Этот прием вскоре начал надоедать Светик. В отличие от Макса, который танцевал с Мадлен, ей было нечем заняться. Нарядные яркие дамы захватили всех кавалеров. Светлана не проявляла активности, не кокетничала, не ловила взгляды, поэтому несколько затерялась среди веселой толпы.
Она сидела на стуле и грустно смотрела на танцующих. Вернее на Макса и Мадлен. Новые танцы были значительно проще танцев Старого порядка, так что Неподкупный справился с этой задачей очень недурно.
Танцевали все, кроме Анжель и ее друзей. Они, хихикая, обсуждали гостей и мсье Шапареля, дающего наставления сыну. Молодой человек внимательно слушал отца. Он взял со столика свой бокал с вином.
— Хватит вина, — строго сказал папаша.
Юноша не возражал и отдал бокал отцу. Мсье Шапарель взял бокал у сына и допил остатки. Эта странная для окружающих привычка выработалась у него с детства Клода. Отец любил допивать за ним соки, молоко, доедать пирог. В общем — это был верх родительской любви.
На этот раз все прошло не так как обычно. Мсье Шапарель почувствовал себя дурно. Он сел на диван…
Через несколько мгновений его не стало.
Клод Шапарель заревел. Анжель оставила компанию, с которой мирно хихикала в уголке, и поспешила утешать мужа. Клод рыдал у нее на груди.

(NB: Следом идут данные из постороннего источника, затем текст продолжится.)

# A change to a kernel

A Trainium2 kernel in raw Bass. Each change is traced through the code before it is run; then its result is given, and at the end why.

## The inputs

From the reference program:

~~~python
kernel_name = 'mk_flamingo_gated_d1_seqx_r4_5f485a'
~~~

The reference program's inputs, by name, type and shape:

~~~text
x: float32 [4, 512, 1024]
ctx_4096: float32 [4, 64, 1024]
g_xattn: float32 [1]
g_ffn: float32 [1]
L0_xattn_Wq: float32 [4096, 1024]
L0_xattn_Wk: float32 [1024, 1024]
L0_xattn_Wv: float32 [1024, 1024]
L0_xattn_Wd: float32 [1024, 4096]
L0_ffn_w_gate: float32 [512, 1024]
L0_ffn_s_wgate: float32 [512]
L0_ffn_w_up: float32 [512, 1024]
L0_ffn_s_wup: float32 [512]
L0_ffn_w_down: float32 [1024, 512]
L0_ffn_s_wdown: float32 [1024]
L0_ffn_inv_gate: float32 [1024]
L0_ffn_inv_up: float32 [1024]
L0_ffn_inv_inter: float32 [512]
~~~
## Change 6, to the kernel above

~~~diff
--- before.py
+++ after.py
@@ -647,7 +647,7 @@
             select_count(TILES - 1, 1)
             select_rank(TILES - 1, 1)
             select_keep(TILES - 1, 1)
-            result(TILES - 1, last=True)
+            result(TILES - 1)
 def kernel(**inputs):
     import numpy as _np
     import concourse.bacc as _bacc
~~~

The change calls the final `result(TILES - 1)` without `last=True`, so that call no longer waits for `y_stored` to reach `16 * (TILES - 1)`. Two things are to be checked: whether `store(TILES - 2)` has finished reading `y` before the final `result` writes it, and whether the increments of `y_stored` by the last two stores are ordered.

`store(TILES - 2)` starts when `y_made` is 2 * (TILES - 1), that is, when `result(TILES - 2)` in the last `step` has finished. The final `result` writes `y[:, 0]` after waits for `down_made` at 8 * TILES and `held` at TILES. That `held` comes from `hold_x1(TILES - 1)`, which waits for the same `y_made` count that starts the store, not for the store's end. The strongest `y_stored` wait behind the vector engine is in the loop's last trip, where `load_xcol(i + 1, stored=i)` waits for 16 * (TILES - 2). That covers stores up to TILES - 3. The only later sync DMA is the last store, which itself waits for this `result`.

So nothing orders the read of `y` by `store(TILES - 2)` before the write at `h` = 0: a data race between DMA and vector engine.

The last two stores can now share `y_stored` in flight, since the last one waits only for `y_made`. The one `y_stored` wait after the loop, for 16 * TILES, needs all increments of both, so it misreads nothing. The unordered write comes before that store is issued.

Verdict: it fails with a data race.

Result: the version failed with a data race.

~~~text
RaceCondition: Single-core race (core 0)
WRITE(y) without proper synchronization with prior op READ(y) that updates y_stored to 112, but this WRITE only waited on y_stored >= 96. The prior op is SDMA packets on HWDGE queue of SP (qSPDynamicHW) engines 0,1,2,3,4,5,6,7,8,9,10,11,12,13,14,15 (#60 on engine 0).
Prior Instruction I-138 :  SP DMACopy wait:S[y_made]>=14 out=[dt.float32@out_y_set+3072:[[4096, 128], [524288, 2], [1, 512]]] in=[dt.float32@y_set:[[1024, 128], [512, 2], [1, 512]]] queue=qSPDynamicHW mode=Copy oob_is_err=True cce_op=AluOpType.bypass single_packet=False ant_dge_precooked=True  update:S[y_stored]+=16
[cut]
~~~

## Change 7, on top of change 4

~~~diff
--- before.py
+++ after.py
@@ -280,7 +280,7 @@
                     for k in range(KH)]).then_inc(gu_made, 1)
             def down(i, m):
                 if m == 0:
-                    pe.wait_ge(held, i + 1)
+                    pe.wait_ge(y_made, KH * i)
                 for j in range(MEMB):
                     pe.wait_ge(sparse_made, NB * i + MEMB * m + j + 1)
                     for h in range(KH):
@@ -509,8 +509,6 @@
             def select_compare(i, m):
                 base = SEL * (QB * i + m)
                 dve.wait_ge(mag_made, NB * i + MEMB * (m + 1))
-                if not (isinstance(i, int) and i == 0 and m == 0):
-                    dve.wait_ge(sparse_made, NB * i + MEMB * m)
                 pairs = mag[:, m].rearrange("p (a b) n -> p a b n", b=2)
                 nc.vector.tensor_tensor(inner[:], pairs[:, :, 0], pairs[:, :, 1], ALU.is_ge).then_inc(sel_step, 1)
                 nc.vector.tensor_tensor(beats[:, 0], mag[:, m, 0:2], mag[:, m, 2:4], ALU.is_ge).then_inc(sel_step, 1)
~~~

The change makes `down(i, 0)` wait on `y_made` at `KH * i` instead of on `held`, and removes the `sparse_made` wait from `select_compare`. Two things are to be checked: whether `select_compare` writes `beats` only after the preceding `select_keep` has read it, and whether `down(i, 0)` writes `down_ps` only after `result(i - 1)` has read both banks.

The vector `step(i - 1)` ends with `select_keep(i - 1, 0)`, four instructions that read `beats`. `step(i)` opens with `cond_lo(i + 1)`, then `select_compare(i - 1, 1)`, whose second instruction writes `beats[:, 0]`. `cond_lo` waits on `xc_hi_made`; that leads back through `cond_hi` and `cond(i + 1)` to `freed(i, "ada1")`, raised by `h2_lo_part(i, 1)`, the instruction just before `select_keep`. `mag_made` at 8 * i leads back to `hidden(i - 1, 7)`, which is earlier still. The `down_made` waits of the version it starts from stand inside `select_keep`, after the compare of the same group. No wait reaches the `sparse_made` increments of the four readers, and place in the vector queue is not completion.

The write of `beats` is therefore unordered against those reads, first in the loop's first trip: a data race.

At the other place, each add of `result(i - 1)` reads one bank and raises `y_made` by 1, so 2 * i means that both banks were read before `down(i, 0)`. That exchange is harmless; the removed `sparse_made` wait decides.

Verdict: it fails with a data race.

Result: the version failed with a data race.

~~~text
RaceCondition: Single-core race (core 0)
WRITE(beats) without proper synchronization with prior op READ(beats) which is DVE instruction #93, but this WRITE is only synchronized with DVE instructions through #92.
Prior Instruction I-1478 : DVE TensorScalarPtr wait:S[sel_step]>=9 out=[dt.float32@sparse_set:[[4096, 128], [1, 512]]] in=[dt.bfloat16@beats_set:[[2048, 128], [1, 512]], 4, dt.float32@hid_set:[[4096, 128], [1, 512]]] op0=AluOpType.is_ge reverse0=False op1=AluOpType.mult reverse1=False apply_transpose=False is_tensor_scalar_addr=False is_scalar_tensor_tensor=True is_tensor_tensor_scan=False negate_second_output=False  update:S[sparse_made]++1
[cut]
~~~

Робеспьер уже привыкший к убийствам среагировал быстро. Он отправил лакея за полицией, а гостям велел не выходить из комнаты.
— Похоже, я вас отвлекла, — произнесла Мадлен мрачно. — Вот и убийство! Я думала, мы проведем остаток вечера у меня в будуаре. Увы, вам придется беседовать с гостями.
— Мадам, мне очень жаль.
Робеспьеру было досадно, что случайная встреча с Мадлен так закончилась. Он подавил в себе чувства и решил воспользоваться возможностью допросить гостей до прихода полиции. Естественно, никто не видел, кто подсыпал яд в бокал Клода Шапареля. При таком скоплении народа бросить яд в бокал легко.
Макс перешел к допросу «старых знакомых», подозреваемых в покушении на Клода.
Неподкупный решил начать с юного Шапареля, который чуть было не стал жертвой.
— Вы долго говорили с отцом? — спросил Неподкупный.
— Да, около получасу, — всхлипывая ответил Клод.
— Вы сразу поставили бокал на столик?
— Да, как только начал беседу.
— Вы помните, кто проходил мимо? Кто мог подсыпать вам яд?
— Я не обращал внимая, люди были кругом! Моя беседа с отцом началась еще до танцев.
— Почему отец допил за вами вино? — этот вопрос вертелся у Макса на языке с самого начала.
— По привычке, с детства… я так же, по привычке, отдал ему бокал…
Клод заревел. У Робеспьера не было желания успокаивать этого переростка, он решил прекратить разговор.
Следующей была мадам Шапарель. Ее лицо было спокойным и бледным.
— Вы расстроили моего супруга, — сказала она. — Он очень ранимый.
— Увы, я не мог не поговорить с ним. А вы? Вы видели, кто проходил мимо столика?
— Нет! — уверенно сказала Анжель. — Не видела. Я была занята беседой с друзьями. К тому же у меня слабое зрение!
— Вы так уверены? Странно. Вы чем-то напуганы, не так ли?
— Я? Вам показалось… просто я в шоке! Убит мой свёкр, он был так добр ко мне. Хотя, если бы умер Клод, это бы убило старика. Думаю, он был бы рад выпить яд за сына.
Неподкупный с большим трудом скрыл удивление. Однако Анжель поняла, какое впечатление произвели ее слова.
— Вы ведь видели, как мсье Шапарель любил сына! — произнесла она. — Если больше нет вопросов, я пойду. Мне надо быть с Клодом.
Жаклин Шапарель выглядела равнодушной.
— Мне жаль отца, как любого человека. Никакой горечи и боли я не испытываю. Вам довелось узнать о наших натянутых отношениях.